[GIVEN INFORMATION]

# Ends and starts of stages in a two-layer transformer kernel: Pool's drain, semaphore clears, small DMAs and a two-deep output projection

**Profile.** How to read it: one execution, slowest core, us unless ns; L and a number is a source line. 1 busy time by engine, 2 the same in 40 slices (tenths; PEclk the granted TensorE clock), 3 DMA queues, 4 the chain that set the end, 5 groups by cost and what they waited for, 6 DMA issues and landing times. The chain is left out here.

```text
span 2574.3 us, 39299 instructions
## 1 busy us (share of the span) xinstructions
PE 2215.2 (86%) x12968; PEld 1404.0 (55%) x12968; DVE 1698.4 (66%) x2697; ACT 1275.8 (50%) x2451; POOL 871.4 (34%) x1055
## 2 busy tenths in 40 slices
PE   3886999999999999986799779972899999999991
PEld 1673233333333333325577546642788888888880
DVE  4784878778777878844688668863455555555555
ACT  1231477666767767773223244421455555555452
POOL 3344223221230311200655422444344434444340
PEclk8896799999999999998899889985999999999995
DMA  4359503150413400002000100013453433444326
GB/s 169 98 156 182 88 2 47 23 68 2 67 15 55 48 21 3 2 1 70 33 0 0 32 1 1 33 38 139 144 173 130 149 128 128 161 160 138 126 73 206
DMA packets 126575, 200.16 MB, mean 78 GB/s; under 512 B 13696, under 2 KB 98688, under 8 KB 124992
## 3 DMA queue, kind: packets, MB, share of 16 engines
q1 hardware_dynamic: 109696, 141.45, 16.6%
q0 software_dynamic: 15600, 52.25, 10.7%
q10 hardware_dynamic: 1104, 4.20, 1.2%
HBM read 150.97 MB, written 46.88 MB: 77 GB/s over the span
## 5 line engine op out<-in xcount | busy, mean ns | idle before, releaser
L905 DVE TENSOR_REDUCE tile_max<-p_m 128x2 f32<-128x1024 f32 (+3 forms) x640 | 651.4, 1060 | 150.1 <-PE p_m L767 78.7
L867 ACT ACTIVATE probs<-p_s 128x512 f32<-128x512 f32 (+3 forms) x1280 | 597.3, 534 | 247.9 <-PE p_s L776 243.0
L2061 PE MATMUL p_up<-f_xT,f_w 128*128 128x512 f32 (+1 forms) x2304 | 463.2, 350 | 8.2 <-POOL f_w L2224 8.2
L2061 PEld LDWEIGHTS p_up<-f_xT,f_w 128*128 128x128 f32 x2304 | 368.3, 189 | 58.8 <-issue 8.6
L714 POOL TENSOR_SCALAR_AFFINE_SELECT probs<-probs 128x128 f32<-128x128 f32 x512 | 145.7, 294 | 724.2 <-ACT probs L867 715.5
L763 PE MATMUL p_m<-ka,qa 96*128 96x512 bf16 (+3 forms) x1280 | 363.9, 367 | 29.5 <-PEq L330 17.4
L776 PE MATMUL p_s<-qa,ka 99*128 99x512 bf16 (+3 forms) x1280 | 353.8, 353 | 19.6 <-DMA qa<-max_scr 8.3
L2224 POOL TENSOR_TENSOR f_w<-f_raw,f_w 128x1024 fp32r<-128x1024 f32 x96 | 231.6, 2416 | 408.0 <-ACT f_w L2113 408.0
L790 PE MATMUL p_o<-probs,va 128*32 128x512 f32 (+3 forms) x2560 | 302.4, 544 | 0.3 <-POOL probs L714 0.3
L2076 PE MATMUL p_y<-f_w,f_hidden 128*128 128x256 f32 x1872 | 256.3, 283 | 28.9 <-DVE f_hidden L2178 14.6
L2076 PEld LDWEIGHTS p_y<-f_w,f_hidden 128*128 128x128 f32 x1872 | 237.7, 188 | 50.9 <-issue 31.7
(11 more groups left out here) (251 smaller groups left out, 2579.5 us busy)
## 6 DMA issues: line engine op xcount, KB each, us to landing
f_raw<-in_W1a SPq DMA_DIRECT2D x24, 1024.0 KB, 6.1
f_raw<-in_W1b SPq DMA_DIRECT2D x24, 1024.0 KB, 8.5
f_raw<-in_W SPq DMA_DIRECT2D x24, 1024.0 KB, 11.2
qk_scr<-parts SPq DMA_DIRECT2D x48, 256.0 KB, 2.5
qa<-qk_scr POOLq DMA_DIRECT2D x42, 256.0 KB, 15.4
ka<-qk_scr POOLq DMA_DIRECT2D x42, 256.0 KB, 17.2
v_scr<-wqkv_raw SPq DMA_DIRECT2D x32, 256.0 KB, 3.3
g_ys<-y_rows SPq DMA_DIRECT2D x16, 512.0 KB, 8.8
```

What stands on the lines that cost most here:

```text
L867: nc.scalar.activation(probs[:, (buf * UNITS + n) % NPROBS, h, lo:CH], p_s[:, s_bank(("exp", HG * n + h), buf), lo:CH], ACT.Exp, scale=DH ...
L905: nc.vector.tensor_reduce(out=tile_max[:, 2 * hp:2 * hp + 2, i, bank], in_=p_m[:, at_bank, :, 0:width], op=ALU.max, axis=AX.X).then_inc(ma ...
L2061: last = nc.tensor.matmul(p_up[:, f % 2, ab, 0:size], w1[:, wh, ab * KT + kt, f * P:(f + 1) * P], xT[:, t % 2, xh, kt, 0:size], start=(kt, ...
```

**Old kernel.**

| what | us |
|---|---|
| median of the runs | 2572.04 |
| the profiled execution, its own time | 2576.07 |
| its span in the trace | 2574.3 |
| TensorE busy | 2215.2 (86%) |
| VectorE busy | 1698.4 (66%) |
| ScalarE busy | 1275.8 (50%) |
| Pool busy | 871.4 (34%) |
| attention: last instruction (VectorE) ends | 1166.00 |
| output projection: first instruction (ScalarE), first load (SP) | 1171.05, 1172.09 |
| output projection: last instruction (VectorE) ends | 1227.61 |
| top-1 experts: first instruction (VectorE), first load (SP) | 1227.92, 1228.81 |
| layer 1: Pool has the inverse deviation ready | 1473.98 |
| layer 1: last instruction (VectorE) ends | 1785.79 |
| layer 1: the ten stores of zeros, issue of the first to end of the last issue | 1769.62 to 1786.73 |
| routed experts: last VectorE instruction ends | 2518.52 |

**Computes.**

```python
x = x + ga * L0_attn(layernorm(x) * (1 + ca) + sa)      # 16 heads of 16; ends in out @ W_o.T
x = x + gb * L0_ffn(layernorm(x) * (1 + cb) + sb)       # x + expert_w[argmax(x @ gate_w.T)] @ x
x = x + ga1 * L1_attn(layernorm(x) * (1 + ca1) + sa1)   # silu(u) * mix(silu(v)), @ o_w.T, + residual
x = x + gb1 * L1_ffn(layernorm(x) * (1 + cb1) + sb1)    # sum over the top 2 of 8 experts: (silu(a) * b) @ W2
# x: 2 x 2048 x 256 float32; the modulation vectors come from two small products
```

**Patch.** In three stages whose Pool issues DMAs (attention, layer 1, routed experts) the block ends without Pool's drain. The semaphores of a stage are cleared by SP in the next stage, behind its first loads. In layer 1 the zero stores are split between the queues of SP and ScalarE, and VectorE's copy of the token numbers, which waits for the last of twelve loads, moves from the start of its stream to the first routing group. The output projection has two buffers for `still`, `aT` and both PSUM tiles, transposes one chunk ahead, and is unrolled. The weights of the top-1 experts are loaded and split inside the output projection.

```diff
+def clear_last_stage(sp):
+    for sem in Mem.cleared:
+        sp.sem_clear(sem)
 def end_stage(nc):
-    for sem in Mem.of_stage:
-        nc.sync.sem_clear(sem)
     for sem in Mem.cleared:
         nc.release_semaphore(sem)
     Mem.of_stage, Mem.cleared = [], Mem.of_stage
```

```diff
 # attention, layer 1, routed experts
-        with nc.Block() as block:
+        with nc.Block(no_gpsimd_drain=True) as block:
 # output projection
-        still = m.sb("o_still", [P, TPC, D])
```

[/GIVEN INFORMATION]

--- REQUIREMENT ---
Every line holding the word "PEld" should be copied out of the records above.

--- YOUR SOLUTION ---
PE 2215.2 (86%) x12968; PEld 1404.0 (55%) x12968; DVE 1698.4 (66%) x2697; ACT 1275.8 (50%) x2451; POOL 871.4 (34%) x1055
PEld 1673233333333333325577546642788888888880
L2061 PEld LDWEIGHTS p_up<-f_xT,f_w 128*128 128x128 f32 x2304 | 368.3, 189 | 58.8 <-issue 8.6
L2076 PEld LDWEIGHTS p_y<-f_w,f_hidden 128*128 128x128 f32 x1872 | 237.7, 188 | 50.9 <-issue 31.7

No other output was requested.